Maria da Penha sobreviveu a duas tentativas de feminicídio antes de escrever o livro que se tornaria uma "carta de alforria" - como costuma dizer - para as mulheres brasileiras. Com "Sobrevivi… Posso contar" chamou a atenção do mundo e pressionou o país a criar uma das mais avançadas legislações para combater a violência doméstica. Dezoito anos depois de emprestar seu nome à lei e mergulhar numa luta para combater a violência contra a mulher, ela se vê obrigada a lutar contra o ódio.
Maria da Penha não tem o costume de acessar as redes sociais. Estranhou quando, há alguns anos, começou a receber vídeos e publicações enviadas pelos amigos com a suposta versão do seu agressor, já rejeitada duas vezes pela justiça por meio de suas condenações. Um documentário lançado na internet a empurrou recentemente para uma enxurrada de ameaças e virou combustível para a extrema direita e adeptos do movimento Red Pill.
A farmacêutica cearense viu-se imersa em ataques de ódio, que ganham força com a intensa onda de desinformação e fake news que se multiplicam na internet. Assim como na época em que a lei foi criada, há 18 anos, ela voltou a tomar cuidado com os locais que frequenta e a se proteger. Sentindo-se insegura, precisou valer-se do programa de proteção aos defensores dos direitos humanos no Ceará.
É neste contexto que tem também defendido outra bandeira: a de criminalizar a misoginia, que é a discriminação e a propagação do ódio contra mulheres. Dar uma resposta mais severa por meio de lei, como com o racismo e a homofobia. "Todas essas questões de ódio precisam ser criminalizadas porque é um absurdo que aconteçam", disse recentemente no podcast O Assunto, comandado pela jornalista Natuza Nery.
Maria da Penha tem clareza de que o caminho é longo para proteger as mulheres de tantas violências. Defende que a questão seja levada para as escolas, terreno fértil para combater a cultura do ódio.
No país que mata uma mulher a cada seis horas, ela acredita que o posto de saúde seria um importante equipamento para acolher vítimas de violência nas pequenas cidades, onde não há ainda uma rede bem estruturada. Para ela, é preciso fazer um trabalho também com os ex-agressores. Maria da Penha acredita que homens violentos podem, sim, mudar.
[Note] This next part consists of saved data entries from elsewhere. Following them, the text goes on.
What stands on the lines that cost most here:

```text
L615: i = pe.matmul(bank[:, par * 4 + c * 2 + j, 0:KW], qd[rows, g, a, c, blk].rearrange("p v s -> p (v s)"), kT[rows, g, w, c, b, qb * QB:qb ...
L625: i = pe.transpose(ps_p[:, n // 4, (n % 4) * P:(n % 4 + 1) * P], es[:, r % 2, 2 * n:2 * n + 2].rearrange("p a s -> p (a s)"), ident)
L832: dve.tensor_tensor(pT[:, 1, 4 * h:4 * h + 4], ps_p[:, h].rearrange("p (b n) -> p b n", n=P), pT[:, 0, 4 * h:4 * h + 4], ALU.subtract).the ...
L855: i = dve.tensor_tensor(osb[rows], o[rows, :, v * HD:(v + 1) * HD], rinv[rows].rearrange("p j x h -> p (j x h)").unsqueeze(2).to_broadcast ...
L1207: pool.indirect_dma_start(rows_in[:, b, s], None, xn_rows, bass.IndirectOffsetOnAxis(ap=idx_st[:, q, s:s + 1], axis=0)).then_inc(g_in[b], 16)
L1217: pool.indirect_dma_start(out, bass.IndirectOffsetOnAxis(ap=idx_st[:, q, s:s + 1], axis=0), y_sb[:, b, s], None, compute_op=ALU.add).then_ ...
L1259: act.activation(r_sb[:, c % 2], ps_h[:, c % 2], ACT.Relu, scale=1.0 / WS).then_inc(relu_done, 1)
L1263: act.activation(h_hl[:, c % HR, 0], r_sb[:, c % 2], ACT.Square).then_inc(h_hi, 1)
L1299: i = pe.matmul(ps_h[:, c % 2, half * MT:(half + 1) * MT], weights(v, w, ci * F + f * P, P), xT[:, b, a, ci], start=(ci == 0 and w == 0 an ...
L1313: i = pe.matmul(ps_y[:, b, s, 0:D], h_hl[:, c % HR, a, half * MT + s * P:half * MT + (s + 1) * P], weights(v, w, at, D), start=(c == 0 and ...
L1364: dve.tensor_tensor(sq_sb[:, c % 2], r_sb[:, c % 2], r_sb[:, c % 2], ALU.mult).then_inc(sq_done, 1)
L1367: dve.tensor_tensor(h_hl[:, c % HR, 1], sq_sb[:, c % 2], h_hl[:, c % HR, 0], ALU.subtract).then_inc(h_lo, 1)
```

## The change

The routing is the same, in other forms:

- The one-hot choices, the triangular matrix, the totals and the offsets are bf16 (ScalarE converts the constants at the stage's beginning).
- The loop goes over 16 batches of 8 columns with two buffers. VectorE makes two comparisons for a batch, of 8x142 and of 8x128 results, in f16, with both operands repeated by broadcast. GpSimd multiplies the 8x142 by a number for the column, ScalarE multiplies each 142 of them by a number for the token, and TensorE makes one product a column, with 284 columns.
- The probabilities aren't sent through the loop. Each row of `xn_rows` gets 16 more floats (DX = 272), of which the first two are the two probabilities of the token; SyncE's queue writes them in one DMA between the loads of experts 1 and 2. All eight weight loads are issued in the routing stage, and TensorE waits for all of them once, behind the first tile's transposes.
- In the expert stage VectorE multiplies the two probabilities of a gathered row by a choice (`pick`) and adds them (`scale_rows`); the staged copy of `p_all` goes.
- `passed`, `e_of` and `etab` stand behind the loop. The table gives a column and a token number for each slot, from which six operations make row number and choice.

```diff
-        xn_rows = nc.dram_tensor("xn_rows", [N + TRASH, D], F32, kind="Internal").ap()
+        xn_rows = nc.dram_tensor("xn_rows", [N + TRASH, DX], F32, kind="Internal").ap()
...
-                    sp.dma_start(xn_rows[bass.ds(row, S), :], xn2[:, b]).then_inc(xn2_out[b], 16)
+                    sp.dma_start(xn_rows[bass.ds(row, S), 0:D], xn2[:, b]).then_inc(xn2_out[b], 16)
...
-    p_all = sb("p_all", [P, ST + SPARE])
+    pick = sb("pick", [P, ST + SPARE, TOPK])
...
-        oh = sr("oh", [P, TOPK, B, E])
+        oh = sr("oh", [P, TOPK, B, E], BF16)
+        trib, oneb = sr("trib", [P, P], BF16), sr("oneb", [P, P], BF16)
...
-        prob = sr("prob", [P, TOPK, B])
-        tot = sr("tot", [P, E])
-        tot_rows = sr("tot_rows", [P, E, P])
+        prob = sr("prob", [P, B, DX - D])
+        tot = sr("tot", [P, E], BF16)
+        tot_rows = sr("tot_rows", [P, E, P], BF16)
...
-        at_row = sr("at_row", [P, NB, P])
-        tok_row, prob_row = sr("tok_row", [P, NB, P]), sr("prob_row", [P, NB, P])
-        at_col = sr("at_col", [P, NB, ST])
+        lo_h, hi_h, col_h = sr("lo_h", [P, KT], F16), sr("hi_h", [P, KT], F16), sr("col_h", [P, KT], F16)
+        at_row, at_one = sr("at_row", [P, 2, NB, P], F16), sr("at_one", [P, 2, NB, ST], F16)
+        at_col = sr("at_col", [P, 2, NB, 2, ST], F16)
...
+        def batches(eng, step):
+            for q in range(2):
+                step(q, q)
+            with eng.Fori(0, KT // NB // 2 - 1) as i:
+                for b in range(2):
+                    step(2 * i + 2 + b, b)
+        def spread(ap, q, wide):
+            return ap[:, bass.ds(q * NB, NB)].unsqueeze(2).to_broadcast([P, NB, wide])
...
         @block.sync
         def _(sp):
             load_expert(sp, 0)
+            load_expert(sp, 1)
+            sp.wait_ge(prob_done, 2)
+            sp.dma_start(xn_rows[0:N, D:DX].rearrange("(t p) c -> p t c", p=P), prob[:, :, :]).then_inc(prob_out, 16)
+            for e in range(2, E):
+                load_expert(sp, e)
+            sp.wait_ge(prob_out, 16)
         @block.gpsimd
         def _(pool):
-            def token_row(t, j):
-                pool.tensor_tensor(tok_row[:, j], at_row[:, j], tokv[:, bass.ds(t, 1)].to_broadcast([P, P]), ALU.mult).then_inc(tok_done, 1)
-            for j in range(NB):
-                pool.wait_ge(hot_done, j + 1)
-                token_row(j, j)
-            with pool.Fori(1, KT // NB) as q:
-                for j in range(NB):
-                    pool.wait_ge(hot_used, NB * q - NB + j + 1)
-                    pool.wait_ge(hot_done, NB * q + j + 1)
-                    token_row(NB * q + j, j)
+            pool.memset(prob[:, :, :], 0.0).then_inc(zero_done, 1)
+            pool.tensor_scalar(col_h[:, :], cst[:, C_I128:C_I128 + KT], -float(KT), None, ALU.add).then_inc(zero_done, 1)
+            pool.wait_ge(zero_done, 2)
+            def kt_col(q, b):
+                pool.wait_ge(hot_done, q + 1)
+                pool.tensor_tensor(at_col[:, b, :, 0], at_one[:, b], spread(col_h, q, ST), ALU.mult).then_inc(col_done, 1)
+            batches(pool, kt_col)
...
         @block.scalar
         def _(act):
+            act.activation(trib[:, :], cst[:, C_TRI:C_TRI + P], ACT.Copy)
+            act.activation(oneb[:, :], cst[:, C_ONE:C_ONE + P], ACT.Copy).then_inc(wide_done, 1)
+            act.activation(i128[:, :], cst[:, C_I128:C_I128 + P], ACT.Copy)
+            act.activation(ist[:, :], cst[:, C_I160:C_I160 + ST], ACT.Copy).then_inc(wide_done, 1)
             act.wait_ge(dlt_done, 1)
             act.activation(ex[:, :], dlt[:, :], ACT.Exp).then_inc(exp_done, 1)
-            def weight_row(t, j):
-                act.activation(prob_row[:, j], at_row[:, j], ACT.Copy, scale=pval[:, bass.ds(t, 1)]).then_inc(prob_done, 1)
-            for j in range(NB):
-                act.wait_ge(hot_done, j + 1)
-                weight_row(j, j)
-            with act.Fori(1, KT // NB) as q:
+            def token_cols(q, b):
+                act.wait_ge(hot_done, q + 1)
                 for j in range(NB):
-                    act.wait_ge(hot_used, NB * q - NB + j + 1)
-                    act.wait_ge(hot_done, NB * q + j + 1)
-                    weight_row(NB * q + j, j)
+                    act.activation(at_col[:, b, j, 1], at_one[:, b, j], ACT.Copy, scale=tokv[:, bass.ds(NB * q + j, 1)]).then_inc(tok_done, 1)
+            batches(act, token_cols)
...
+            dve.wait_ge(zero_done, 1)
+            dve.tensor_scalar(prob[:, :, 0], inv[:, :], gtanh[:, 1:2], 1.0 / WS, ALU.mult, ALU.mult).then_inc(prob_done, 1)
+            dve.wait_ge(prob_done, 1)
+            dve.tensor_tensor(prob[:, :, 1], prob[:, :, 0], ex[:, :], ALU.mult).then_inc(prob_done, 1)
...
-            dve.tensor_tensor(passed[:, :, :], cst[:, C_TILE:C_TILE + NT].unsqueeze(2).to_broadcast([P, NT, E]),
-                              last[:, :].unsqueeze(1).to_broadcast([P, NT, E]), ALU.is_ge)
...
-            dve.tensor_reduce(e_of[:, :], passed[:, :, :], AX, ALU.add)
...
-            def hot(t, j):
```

Neste ano em que a lei completa 18 anos, ela vê as tentativas de descredibilização de sua história como uma ameaça às conquistas alcançadas. Por isso, aos 79 anos, sabe que prestou uma contribuição importante, mas não tem a sensação de dever cumprido. Continua firme para lutar.
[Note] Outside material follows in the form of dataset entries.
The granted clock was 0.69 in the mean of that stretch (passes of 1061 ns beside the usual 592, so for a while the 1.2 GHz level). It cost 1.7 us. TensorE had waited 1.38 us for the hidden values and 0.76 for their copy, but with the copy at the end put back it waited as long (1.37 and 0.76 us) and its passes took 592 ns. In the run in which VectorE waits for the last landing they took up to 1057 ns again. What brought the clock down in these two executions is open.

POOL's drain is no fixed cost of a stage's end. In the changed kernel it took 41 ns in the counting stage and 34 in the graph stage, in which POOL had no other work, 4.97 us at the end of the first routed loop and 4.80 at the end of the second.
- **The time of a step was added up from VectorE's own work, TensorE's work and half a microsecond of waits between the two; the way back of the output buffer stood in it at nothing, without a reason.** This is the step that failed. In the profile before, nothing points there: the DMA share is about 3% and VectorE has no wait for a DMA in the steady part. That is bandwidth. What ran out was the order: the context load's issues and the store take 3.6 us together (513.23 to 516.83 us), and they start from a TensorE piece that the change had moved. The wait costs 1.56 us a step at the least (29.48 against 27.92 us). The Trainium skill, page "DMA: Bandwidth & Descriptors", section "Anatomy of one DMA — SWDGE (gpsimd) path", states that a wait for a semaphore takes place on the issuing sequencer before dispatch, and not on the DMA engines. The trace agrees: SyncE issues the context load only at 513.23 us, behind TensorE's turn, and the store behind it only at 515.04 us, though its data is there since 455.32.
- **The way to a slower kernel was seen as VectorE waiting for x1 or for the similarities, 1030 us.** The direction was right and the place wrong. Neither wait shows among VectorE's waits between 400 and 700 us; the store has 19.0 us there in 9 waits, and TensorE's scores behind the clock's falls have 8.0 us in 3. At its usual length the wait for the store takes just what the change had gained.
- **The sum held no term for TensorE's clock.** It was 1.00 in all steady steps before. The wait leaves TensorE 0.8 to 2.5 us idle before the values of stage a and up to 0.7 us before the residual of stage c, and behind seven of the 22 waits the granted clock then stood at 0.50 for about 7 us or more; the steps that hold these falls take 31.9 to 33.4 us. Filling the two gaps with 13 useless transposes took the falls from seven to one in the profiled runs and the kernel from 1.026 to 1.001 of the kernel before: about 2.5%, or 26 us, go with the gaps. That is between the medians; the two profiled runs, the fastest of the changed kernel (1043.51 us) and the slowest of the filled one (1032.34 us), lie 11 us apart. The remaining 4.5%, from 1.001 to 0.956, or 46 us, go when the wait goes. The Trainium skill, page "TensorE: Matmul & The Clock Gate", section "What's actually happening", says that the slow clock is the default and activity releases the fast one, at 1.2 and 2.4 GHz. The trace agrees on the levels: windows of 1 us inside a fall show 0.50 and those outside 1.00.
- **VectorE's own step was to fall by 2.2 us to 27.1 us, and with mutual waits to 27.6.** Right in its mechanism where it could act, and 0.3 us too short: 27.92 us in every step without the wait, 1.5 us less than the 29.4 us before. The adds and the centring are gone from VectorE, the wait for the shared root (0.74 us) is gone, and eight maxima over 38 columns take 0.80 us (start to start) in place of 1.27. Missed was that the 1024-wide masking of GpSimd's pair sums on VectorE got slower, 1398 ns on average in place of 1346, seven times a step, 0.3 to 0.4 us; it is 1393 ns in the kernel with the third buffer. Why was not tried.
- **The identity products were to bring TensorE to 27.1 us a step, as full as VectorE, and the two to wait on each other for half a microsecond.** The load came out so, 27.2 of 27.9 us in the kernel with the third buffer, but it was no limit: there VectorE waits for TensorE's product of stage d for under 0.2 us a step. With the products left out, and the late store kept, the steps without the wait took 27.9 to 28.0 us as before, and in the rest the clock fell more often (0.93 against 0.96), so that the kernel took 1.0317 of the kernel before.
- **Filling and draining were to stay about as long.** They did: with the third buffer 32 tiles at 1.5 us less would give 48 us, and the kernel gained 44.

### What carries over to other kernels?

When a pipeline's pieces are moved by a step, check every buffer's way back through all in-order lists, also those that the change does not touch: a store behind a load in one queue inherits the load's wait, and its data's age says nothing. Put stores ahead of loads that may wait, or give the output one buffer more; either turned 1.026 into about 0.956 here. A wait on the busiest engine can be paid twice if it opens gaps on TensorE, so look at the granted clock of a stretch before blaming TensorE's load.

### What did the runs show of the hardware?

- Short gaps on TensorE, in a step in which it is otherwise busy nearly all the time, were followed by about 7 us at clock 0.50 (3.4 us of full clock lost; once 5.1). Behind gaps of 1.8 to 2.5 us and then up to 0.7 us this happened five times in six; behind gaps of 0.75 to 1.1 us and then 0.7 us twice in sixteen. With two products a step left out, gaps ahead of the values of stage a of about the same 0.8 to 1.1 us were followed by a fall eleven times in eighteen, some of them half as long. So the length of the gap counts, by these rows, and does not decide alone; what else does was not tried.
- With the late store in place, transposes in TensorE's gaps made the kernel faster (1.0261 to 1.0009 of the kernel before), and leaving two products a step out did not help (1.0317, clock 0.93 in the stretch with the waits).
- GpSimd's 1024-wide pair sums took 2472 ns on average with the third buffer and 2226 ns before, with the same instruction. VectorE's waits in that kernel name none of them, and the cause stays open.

A missão de proteger mulheres da violência e do ódio foi construída desde aquela madrugada de maio de 1983, quando acordou com um tiro queimando suas costas. Ouviu o então marido contar para os vizinhos que havia sido um assalto enquanto buscava na vizinhança apoio e socorro. Desde então, foram meses entre hospitais do Ceará e do Distrito Federal.
Apesar dos inúmeros tratamentos médicos, Maria da Penha voltou para casa paraplégica. Viu-se solitária, com visitas cuidadosamente controladas na própria casa. Começou a desconfiar que o crime contra ela havia tido a autoria do então marido, mas a certeza só se concretizou meses depois, com os resultados das investigações policiais.
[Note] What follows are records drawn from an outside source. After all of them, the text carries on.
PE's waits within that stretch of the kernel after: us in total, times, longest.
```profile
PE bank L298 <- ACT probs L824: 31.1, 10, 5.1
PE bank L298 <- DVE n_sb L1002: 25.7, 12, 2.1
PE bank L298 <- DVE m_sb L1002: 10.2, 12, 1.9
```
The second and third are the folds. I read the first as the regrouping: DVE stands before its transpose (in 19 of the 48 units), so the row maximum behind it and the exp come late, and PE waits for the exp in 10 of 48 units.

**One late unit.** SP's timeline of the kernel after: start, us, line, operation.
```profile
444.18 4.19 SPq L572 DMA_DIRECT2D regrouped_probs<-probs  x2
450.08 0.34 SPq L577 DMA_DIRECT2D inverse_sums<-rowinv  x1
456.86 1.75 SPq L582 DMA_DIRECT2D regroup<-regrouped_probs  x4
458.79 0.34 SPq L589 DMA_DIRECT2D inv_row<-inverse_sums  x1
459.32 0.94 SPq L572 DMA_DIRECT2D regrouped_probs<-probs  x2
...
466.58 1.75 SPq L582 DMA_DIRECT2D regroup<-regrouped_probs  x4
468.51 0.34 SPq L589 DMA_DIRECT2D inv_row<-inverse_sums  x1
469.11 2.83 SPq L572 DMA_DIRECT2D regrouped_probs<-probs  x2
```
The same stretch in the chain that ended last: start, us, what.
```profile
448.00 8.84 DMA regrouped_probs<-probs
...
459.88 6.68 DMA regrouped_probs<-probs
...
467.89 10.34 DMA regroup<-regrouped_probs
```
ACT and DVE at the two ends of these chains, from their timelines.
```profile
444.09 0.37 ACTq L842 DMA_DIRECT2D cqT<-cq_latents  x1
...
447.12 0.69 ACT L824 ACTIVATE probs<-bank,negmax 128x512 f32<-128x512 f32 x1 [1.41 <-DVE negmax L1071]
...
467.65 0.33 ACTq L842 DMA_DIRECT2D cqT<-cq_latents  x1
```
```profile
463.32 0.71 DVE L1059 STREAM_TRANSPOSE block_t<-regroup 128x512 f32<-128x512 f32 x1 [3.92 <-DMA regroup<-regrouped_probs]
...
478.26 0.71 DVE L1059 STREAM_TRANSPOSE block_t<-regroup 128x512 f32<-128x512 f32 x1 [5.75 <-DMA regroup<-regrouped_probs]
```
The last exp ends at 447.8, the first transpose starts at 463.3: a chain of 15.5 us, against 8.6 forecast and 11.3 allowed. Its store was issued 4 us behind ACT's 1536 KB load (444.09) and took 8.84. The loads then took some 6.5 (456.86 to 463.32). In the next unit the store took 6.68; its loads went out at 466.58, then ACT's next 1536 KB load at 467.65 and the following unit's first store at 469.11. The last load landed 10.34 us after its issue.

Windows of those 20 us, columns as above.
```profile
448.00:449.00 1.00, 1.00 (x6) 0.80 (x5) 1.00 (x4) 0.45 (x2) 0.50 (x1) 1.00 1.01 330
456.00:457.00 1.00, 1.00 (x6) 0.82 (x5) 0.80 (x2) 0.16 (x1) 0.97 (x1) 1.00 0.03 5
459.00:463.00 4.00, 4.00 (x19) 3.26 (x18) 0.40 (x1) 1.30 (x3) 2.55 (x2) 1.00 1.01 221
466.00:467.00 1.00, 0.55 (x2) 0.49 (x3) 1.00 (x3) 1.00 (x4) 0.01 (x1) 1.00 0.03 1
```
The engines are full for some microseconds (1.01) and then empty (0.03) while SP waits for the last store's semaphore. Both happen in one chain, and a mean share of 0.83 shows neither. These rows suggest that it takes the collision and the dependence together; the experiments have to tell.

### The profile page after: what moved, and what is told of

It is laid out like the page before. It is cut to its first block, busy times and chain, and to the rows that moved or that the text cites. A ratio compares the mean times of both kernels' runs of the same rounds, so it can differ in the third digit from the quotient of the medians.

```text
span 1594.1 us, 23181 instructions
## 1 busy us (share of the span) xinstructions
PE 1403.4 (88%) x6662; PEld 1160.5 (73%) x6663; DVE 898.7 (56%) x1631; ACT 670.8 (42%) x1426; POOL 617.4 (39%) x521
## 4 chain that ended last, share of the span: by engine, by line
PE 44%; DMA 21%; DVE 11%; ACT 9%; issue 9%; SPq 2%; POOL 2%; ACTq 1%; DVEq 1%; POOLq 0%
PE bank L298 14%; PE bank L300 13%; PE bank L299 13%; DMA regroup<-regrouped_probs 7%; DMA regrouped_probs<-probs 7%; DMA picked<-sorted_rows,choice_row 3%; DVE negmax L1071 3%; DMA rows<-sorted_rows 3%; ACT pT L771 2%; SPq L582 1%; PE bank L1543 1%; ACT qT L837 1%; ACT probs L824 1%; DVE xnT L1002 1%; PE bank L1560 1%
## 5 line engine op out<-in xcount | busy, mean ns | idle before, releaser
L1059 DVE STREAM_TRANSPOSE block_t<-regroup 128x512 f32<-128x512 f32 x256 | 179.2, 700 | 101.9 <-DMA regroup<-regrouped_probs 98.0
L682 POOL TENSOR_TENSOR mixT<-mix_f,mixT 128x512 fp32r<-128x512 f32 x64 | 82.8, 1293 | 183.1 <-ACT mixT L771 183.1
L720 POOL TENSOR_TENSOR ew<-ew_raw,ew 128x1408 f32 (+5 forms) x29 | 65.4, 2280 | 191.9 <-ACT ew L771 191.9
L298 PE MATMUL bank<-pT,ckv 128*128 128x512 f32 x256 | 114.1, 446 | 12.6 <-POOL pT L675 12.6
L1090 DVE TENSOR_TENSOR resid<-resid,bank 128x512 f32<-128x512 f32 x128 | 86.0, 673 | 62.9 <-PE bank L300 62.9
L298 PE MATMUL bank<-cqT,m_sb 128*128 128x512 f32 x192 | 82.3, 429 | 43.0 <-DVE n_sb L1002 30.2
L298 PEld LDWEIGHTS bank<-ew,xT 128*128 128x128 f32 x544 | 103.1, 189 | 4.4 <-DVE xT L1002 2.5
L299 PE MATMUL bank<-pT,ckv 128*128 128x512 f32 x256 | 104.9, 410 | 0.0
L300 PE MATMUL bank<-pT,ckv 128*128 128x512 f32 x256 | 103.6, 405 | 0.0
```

Amparada pelos movimentos de mulheres, a farmacêutica encampou a luta para responsabilizar seu agressor. Depois de duas décadas acompanhando e cobrando a justiça, viu o ex-marido ser condenado duas vezes e ficar preso por menos de dois anos. Nunca desistiu de buscar justiça para si e para tantas brasileiras como ela. Atacada pela extrema direita e pelos simpatizantes do movimento Red Pill, Maria da Penha segue comprometida com a luta para que a lei que leva o seu nome cumpra seu propósito: proteger as mulheres.